IEEE/ACM Trans Comput Biol Bioinform. 2018 Jul-Aug;15(4):1231-1238. doi: 10.1109/TCBB.2015.2509997. Epub 2015 Dec 17.
Rapid progress in the fields of phylogenomics and population genomics has driven increases in both the size of multi-genomic datasets and the number and complexity of genome-wide analyses. We present the Multisample Variant Format, specifically designed to store multiple sequence alignments for phylogenomics and population genomic analysis. The signature feature of MVF is a distinctive encoding of aligned sites with specific biological information content (e.g., invariant, low-coverage). This biological pattern-based encoding of sequence data allows for rapid filtering and quality control of data and speeds up computation for many analyses. Similar to other modern formats, MVF has a simple data structure and flexible header structure to accommodate project metadata, allowing to also serve as an effective data publication and sharing format. We also propose several variants of the MVF format to accommodate protein and codon alignments, quality scores, and a mix of de novo and reference-aligned data. Using the MVFtools package, MVF files can be converted from other common sequence formats. MVFtools completes tasks ranging from simple transformation and filtering operations to complex genome-wide visualizations in only a few minutes, even on large datasets. In addition to presentation of MVF and MVFtools, we also discuss the application both in MVF and other existing data formats of the broader concept of using biological principles and patterns to inform sequence data encoding.

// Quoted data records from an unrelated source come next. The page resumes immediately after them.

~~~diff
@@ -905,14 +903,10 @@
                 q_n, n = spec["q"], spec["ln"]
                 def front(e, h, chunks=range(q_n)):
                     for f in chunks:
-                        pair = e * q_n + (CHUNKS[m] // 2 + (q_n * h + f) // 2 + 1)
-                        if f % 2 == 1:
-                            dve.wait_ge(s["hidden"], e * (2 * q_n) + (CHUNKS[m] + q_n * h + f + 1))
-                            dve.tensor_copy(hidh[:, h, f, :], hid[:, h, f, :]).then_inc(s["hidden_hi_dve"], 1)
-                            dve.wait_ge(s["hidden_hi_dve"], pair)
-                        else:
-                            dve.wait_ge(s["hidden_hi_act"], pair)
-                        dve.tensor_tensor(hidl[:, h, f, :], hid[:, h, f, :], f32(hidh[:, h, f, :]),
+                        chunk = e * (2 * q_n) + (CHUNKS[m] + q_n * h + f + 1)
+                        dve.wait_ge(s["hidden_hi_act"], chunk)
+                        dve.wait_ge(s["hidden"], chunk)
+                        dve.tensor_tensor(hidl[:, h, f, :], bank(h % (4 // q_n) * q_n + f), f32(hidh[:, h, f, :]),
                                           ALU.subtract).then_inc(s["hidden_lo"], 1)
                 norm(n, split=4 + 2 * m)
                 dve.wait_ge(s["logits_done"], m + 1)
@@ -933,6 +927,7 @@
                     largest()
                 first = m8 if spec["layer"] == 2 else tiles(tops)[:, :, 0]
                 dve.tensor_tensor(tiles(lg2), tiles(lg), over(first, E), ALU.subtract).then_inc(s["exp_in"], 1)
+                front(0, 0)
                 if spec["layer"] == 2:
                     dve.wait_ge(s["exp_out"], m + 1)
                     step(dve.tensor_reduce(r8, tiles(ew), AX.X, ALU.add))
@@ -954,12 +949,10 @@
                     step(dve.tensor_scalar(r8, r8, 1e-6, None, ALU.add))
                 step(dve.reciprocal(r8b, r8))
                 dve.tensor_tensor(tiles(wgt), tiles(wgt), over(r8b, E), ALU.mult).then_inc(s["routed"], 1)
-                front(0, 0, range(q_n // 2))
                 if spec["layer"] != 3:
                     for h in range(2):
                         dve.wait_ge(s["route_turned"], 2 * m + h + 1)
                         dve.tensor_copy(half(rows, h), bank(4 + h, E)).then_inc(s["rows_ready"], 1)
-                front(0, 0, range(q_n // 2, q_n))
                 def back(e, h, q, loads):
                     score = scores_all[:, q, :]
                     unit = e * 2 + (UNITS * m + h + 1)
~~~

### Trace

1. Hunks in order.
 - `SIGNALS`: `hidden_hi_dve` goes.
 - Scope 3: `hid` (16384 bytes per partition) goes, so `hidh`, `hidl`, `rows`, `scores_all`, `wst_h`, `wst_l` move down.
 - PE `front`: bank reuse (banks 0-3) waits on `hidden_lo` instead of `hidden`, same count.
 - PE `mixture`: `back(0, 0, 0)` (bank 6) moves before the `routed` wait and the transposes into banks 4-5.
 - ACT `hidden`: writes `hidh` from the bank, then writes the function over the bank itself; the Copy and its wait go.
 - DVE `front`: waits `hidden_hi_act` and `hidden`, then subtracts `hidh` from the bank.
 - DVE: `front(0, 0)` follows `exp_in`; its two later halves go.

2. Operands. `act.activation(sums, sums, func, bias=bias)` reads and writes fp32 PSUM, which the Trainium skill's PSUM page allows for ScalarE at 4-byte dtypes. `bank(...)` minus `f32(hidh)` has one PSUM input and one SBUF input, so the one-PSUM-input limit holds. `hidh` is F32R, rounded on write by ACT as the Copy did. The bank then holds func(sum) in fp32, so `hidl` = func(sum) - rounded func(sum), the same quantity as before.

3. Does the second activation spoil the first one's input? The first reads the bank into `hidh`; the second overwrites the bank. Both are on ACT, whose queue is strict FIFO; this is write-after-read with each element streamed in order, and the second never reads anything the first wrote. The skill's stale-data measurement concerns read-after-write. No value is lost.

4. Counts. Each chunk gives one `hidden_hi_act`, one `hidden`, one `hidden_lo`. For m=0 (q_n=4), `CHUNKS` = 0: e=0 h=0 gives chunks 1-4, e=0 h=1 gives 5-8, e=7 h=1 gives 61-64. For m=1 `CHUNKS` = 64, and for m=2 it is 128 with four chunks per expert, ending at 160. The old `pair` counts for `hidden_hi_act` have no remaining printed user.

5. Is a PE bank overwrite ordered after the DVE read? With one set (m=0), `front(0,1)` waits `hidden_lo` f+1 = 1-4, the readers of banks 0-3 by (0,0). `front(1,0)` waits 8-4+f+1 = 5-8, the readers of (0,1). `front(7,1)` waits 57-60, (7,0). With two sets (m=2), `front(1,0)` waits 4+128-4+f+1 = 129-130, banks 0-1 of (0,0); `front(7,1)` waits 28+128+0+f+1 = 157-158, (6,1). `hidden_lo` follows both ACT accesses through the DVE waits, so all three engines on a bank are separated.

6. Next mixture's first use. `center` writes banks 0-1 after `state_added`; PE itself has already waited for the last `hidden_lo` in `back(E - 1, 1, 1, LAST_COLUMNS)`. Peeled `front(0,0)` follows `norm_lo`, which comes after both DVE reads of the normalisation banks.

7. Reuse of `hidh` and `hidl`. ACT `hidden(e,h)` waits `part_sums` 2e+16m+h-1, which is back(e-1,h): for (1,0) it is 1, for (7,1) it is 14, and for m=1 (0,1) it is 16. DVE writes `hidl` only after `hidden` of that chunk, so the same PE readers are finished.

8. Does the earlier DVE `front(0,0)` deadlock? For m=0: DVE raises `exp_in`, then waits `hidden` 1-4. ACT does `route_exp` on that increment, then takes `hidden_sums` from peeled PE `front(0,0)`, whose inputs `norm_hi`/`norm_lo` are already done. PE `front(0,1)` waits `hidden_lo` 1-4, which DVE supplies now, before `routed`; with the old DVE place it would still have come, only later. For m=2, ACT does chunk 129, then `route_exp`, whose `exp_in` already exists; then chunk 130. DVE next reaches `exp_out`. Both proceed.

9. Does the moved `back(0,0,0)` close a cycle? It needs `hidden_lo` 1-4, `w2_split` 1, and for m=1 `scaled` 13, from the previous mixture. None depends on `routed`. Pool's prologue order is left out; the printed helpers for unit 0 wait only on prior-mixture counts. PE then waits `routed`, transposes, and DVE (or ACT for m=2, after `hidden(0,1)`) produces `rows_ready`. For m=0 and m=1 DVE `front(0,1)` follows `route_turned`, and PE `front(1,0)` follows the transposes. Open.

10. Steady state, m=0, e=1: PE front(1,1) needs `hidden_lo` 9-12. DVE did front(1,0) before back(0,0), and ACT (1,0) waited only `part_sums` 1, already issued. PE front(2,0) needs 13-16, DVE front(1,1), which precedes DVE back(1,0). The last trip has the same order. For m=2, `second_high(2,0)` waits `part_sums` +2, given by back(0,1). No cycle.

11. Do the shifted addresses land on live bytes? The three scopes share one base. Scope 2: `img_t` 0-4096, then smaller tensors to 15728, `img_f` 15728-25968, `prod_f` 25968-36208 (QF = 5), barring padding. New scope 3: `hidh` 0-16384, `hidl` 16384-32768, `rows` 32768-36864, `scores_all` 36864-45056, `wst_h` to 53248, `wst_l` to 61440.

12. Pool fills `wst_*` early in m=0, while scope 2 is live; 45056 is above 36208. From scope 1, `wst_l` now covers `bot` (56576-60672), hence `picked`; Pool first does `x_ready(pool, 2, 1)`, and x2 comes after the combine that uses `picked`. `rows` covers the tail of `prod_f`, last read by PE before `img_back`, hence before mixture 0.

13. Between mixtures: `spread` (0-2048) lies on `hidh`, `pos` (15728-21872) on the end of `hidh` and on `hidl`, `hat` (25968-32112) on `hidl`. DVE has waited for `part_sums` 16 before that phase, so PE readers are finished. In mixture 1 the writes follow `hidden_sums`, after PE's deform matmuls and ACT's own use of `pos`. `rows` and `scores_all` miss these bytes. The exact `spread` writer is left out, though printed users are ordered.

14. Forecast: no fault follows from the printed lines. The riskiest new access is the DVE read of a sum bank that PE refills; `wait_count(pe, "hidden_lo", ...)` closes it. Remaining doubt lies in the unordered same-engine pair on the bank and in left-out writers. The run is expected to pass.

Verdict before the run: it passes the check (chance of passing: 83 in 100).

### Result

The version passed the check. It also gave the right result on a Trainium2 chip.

在系统发生基因组学和群体基因组学领域的快速发展推动下,多基因组数据集的规模以及全基因组分析的数量和复杂性都有所增加。我们提出了多样本变异格式(Multisample Variant Format,MVF),专门用于存储系统发生基因组学和群体基因组分析的多序列比对。MVF 的主要特点是对具有特定生物学信息量的对齐位点进行独特的编码(例如,不变的、低覆盖的)。这种基于生物学模式的序列数据编码允许快速过滤和数据质量控制,并加快许多分析的计算速度。与其他现代格式类似,MVF 具有简单的数据结构和灵活的头结构,以适应项目元数据,也可作为有效的数据发布和共享格式。我们还提出了 MVF 格式的几种变体,以适应蛋白质和密码子比对、质量分数以及从头和参考对齐数据的混合。使用 MVFtools 包,可以将 MVF 文件从其他常见的序列格式转换。MVFtools 可以在短短几分钟内完成从简单的转换和过滤操作到复杂的全基因组可视化等任务,即使在大型数据集上也是如此。除了介绍 MVF 和 MVFtools 外,我们还讨论了在 MVF 和其他现有数据格式中应用更广泛的使用生物学原理和模式来通知序列数据编码的概念。